A crystal blank is the quartz wafer exclusive of any mounting structure or hermetic package. Blanks can be any of the typical crystal cuts, AT, BT, SC, FC, IT and GT. Crystal blanks are commonly supplied to OEMs to be processed in to various frequency control products: hybrid oscillators, hybrid VCXOs, sealed crystal units and sensors.

There are two basic types of banks: un-plated blanks and plated blanks . Un-plated blanks have no electrodes deposited on each side of the quartz wafer. Common to both un-plated blanks are surface finish and blank geometry.

Surface finish is the texture and quality of the crystal blank's surface. It is specified by the particle size, in microns, of the final abrasive used in the processing of the blank: 5 micron, 3 micron, and 1 micron. Surface finish better than 1 micron is a "polished" finish used in the manufacture high-precision resonators.

Blank geometry refers to the, diameter, thickness and cross section of the crystal blank. For AT, BT and doubly rotated blanks, frequency is a function of thickness. Diameter has a direct relationship to thickness but also is constrained by the mechanical limitations of the package. A good rule of thumb is the higher the fundamental frequency, the smaller the blank and vice versa. The cross section of the blank may have to be manipulated/shaped to provide optimum performance of the resonator. The cross section designs include but are not limited to plano-plano, beveled (edges), plano-convex, convex, and ring-supported (inverted-mesa).

Common Blank Cross Sections:

Crystal blank cross sections.

Inverted-mesa/ring Supported Crystal Blank:

Inverted-mesa/ring Supported Crystal Blank

Since diameter and frequency are directly related, a number of blank diameters (in inches) are available to provide products over the broad range of frequencies from 1-250 MHz:

.150 .270 .390
.200 .295 .420
.220 .323 .550
.240 .350 .600
.250 .370 .650

2.5 mm X 5.0 mm (rectangular strip)


Un-plated blanks are typically supplied to oscillator OEMs who will finish the plating process by adding their own electrodes and inserting them into crystal holder, hybrid oscillators or sensors.

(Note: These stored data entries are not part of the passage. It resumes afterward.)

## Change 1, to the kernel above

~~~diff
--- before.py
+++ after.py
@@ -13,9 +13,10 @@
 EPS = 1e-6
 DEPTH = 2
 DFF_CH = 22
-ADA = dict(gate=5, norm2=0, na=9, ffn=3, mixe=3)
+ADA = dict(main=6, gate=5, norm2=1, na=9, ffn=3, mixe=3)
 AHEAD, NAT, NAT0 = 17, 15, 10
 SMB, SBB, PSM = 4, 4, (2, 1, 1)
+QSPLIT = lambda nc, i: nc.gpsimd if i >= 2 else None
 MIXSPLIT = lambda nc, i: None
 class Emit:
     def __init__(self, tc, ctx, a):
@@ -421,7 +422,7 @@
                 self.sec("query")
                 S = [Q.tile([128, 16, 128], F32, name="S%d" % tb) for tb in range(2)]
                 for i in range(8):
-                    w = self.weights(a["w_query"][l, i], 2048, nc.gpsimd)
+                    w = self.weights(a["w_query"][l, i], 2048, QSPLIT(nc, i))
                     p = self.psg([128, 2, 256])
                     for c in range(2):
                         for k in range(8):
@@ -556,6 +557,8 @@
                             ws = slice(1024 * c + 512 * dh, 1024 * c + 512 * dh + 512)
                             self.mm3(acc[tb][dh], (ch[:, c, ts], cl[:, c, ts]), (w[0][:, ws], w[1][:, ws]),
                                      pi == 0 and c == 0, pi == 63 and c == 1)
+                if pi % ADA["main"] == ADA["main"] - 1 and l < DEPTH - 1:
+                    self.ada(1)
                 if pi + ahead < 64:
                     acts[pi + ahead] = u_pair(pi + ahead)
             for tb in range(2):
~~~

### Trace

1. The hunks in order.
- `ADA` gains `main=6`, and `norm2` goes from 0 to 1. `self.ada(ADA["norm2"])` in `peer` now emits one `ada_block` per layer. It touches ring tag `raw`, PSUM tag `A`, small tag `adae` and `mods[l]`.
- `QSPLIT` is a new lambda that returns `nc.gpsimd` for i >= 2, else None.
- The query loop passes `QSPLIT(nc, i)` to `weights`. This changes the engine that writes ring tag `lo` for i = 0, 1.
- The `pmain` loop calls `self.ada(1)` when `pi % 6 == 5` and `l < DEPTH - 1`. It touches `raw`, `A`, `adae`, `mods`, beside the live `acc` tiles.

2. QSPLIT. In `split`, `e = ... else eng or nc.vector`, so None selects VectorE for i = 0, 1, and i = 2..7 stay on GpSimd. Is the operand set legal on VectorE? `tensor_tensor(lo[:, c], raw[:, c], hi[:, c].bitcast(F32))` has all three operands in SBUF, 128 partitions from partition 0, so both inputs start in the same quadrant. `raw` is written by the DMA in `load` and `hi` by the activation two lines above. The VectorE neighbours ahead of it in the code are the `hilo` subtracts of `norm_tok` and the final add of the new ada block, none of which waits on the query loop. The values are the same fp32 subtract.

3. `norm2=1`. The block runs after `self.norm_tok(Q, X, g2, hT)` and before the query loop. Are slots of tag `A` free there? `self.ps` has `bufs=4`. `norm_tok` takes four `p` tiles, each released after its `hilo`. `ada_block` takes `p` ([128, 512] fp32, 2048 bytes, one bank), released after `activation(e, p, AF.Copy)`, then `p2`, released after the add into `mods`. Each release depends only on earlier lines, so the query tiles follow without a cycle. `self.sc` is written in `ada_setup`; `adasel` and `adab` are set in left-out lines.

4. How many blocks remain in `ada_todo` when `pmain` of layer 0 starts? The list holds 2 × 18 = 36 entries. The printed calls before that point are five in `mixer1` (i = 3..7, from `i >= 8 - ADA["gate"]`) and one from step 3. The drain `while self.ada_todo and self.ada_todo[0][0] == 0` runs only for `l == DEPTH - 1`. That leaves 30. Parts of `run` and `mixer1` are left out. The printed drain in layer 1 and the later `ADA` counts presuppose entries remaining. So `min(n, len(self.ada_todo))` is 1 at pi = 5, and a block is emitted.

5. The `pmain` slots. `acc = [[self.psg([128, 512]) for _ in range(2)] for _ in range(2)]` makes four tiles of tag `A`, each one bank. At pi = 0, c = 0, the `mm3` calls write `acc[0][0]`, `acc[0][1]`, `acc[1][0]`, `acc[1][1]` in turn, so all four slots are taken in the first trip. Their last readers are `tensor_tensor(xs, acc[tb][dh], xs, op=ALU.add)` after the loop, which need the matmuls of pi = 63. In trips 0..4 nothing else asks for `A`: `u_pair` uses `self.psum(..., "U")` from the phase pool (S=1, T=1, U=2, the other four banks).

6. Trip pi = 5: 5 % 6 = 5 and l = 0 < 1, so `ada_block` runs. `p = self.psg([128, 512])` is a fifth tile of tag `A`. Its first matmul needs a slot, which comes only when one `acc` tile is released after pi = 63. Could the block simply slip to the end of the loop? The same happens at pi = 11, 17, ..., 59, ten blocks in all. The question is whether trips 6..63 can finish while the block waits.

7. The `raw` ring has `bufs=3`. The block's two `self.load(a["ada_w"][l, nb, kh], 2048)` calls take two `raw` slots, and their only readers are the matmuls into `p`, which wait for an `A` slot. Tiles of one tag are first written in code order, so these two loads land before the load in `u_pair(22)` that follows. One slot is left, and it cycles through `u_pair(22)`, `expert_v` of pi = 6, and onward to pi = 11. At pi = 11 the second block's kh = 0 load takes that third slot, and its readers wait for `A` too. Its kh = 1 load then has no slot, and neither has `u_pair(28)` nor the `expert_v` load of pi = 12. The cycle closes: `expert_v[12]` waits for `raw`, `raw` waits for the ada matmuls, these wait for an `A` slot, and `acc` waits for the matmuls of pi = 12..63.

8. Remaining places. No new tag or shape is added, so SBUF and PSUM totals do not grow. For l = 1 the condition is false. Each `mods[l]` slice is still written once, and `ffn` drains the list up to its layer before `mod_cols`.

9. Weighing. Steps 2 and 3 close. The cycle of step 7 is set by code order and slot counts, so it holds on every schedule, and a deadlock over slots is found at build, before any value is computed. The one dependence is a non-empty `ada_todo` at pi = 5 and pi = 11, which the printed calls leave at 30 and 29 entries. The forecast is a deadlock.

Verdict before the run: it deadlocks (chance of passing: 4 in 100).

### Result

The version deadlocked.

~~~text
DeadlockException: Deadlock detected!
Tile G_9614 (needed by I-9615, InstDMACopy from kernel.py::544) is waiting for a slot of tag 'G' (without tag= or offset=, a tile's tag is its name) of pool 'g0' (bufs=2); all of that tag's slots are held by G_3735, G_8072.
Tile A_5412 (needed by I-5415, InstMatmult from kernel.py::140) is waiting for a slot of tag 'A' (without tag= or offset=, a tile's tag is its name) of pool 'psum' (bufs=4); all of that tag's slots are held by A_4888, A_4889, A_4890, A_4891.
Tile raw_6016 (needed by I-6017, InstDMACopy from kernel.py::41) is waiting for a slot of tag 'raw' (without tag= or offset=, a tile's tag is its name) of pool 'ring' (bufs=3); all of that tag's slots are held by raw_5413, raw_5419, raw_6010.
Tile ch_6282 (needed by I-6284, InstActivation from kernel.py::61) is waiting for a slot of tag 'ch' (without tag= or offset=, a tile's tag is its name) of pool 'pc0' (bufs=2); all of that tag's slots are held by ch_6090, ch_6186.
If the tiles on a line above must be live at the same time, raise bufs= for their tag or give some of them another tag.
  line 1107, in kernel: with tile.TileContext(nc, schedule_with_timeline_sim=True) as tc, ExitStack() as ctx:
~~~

Since a raw blank is in such an early stage of the manufacturing process and further processing steps will have a direct effect on the electrical performance of the blank, only very rough approximation of frequency, stability are part of the specification. Frequency is typically specified as the nominal plus or minus approximately +/- 0.5% or +/-500 ppm. Stability, verified only by x-ray diffraction would typically +/- 1 minute of arc.


Plated blanks are similar to un-plated blanks except that they include the electrodes for electrical interface to the circuit. Again, the OEM's intent is to use them as a building block for the final product, hybrid oscillator, crystal unit or sensor. Due to a plated blank's being further along in the resonators finishing process, the specification can be more stringent that that of an un-plated blank. Calibration tolerance is typically specified at +/- 0.2% or +/- 200 ppm. Stability for the blank, excluding any exogenous effects can be verified by placing a sample group into holders and testing over temperature to verify performance.

Several items are part of any electrode specification for plated blanks. They include type of metal(s), electrode size, and configuration.

Electrodes provide the electrical interface to the circuit requiring they be conductive. Various conductive metals are used in the manufacture of plated blanks, not all of which adhere well to quartz. Often chromium is first evaporated onto the blank to provide a good interface with the quartz. After the chrome is placed on the plank, an overlay of nickel, gold or silver is added. Aluminum is another metal that is used without the chrome underlay since it bonds very well with the quartz. Aluminum oxidizes quickly establishing a non-conductive layer which must be removed before further processing. Tuning to frequency is accomplished by either adding or removing metal to the electrode.

Electrode size is a design criteria and is selected to achieve specific resonator performance such as pullability/deviation, spurious suppression, spurious free band-pass, Q, phase-noise, motional resistance, capacitance, inductance etc. within the confines of frequency and package size. Since all are inter-related, it is nearly impossible to change one with out effecting other. Electrode diameters range from 0.010 through 0.500 inches and are spaced in such a way as to provide over-lap in crystal motional parameters.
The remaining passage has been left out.